Friday 14 September 2012

Why It Will Be Difficult To Justify A Rent Increase In 2012

Last year’s rent increase attracted a fair share of criticism from traders, especially after they had explained the current economic difficulties being faced and presented a petition to management. The petition was signed by over 200 GMT traders, requesting either a rent decrease or for rent increases to be placed on hold.  There are indeed many factors that need to be considered when deciding on how rents should move and this year we believe a number of those factors are working in favour of no change.

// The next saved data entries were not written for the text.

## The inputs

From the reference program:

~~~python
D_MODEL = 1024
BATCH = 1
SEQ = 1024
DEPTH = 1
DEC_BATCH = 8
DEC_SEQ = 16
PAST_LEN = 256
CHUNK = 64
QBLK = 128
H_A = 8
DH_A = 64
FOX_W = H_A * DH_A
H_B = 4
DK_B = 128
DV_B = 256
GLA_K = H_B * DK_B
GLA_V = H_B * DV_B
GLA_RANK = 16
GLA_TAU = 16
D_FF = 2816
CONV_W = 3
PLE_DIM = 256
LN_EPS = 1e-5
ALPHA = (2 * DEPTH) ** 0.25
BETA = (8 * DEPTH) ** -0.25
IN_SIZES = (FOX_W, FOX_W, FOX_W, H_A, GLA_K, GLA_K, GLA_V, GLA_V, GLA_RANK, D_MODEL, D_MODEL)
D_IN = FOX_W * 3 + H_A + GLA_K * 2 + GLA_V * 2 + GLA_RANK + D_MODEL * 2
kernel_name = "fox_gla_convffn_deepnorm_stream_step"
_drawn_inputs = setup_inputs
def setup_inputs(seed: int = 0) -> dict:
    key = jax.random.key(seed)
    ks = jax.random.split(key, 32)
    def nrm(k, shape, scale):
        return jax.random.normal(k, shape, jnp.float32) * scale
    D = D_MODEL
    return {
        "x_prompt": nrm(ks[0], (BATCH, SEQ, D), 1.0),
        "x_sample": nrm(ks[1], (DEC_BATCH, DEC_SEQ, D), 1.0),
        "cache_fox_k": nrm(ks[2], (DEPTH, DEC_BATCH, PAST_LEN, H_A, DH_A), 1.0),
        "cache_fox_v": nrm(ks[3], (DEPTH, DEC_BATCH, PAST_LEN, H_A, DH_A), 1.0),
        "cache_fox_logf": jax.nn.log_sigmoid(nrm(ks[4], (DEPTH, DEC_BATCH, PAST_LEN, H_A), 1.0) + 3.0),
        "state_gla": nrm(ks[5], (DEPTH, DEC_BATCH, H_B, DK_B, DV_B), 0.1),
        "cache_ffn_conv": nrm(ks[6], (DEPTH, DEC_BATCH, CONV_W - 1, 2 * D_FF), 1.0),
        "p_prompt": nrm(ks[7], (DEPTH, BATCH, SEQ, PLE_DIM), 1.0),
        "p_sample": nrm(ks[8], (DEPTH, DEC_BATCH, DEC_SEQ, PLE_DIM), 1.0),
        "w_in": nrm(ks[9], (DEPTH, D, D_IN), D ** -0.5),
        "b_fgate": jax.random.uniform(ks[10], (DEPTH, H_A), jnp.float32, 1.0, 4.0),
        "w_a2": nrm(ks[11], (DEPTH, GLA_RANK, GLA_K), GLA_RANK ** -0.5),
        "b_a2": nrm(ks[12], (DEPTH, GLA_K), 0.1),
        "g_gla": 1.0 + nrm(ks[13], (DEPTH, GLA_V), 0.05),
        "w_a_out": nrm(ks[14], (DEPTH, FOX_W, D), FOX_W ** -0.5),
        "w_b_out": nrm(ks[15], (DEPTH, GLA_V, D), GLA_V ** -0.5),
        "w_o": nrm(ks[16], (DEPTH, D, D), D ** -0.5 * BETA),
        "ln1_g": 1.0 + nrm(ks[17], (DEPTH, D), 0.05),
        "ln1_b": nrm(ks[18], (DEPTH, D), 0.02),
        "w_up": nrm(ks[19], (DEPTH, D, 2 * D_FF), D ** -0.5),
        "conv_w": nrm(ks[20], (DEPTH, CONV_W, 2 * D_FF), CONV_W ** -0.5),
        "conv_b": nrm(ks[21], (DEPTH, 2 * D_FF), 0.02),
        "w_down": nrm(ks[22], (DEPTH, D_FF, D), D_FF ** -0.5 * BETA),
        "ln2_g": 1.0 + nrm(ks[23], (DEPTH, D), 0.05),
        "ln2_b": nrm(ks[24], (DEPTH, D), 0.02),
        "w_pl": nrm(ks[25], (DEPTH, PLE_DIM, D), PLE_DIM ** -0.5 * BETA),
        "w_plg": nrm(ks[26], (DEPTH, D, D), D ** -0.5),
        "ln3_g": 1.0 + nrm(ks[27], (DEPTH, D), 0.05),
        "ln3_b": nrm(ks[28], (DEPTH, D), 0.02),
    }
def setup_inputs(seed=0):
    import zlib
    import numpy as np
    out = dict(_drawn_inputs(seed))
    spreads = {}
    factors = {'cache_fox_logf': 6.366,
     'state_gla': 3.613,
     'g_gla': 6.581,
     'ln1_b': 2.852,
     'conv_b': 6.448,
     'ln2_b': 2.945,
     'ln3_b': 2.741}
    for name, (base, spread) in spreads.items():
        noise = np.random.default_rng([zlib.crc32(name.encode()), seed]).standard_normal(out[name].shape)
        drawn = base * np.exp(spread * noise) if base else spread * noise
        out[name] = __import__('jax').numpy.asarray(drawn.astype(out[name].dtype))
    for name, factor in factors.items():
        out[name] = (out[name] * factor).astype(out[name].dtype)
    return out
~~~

First and foremost is the state of retailing generally and the impact on rents. Premier Investments Group (Just Jeans, Peter Alexander, Jay Jays, and Smiggle) recently announced that they were closing 50 shops and seeking rent reductions in the remaining sites. In June this year A spokesperson for a 63 store jewellery chain stated -“The conversations we’re now having are at the stage of reducing rents at renewal time. The incidence of unrealistic increases has evaporated. They [landlords] might still send you a letter asking for an increase but you can go back saying, ‘well that’s not going to happen under these economic conditions, we’re not going to give you an increase when retail sales are in decline”. In May this year, Bloombergs reported “Australia’s biggest shopping-center operators, Westfield Group, Stockland and GPT Group, are lowering rents for new stores while existing tenants call for cuts as major-mall sales drop for the first time in a decade.”
These are all relevant events but one closer to home was the announcement by The Melbourne City Council on 28th August. In its financial report for 2011-2012 the council reported a better than expected performance by QVM and a special dividend to Council resulting in a favourable variance of $0.236 million. Further, The Future Melbourne (Finance & Governance) Report released on 11th September stated “QVM’s performance for the period ending 30 June 2012 resulted in an annualised return on investment of 10.38 per cent, above the established benchmark return of 4.56 per cent (150 per cent of the bond rate).”

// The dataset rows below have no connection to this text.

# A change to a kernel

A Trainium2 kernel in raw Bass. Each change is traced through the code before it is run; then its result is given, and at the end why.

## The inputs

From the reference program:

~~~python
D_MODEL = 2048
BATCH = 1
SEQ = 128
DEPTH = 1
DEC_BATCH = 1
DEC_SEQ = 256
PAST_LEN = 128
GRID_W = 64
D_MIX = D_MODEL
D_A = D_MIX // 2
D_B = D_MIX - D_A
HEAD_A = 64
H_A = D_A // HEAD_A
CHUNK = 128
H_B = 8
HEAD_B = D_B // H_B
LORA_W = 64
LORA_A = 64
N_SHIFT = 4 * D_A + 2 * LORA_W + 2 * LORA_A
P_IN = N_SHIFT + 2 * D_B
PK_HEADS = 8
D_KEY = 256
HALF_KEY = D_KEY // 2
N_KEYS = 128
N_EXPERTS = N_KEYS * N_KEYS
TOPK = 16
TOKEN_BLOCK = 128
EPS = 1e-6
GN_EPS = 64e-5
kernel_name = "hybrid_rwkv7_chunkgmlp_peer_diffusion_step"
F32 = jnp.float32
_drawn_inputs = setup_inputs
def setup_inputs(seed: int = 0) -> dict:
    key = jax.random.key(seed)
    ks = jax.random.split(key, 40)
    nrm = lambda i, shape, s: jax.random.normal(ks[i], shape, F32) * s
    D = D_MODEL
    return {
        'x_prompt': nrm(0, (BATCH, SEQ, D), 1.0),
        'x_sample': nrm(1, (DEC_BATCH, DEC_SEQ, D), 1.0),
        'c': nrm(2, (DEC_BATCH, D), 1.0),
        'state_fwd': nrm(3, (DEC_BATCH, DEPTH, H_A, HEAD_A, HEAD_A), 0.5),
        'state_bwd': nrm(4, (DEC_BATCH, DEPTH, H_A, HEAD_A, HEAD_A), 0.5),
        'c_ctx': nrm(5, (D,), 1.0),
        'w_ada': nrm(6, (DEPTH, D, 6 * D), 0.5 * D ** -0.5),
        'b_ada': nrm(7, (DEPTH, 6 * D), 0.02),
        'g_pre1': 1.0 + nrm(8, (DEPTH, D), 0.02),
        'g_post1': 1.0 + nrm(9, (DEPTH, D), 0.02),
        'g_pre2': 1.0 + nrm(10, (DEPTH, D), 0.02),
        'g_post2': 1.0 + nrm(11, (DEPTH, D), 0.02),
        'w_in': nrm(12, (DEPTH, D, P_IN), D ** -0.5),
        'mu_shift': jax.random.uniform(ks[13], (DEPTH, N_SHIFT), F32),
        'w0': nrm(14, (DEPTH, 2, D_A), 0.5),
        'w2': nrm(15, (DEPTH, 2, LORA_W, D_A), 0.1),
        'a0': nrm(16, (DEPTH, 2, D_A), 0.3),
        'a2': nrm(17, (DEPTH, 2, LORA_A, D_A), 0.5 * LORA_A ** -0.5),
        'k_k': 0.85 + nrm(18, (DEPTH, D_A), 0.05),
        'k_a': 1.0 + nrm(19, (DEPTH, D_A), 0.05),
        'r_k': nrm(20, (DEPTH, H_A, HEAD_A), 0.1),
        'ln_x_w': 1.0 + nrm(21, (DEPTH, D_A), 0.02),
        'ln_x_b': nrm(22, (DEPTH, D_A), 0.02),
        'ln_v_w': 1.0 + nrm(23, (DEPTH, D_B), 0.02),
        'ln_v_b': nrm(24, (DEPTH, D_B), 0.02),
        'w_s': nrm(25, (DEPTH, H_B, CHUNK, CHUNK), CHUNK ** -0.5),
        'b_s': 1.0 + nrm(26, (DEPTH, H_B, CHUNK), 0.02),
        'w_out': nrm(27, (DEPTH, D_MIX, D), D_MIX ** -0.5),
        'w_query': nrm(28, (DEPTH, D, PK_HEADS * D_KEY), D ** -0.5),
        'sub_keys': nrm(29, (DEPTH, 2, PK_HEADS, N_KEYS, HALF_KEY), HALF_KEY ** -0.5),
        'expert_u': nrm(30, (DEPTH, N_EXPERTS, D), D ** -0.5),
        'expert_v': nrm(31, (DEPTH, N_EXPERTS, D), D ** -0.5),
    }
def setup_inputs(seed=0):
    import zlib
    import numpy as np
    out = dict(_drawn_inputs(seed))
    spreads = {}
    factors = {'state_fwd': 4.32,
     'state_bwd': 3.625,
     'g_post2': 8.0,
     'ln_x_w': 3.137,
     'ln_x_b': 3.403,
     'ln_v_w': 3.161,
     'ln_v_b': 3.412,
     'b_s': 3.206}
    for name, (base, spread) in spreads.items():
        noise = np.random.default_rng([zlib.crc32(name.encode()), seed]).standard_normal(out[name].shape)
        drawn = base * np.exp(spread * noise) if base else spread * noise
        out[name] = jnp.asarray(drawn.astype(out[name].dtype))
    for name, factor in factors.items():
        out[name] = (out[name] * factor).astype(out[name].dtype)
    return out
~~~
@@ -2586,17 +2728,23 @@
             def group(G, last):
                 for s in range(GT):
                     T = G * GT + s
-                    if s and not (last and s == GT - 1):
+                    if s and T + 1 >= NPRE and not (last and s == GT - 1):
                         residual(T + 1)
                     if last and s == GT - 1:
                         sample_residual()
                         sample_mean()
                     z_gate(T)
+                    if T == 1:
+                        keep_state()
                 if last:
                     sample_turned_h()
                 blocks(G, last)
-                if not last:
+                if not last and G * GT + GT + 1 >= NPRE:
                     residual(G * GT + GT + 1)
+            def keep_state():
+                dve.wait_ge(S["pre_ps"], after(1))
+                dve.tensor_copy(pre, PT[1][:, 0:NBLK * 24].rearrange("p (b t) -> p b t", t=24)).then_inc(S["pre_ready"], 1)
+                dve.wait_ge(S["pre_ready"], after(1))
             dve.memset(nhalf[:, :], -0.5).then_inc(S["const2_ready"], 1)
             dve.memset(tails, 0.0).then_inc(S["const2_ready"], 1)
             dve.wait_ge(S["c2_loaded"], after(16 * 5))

What is significant in those announcements is that QVM management had given the need to offset rising costs as the primary reason for raising rents last November. We are extremely pleased to see that our money has adequately covered "running costs" and more in 2012. Traders made it clear last November that a rent increase was totally unacceptable without a significant improvement in trade at trader’s stalls. That improvement hasn’t happened and we feel it is about time that there was accountability at all levels for what is happening at the coal face. On that measure, it is difficult to justify a rent increase.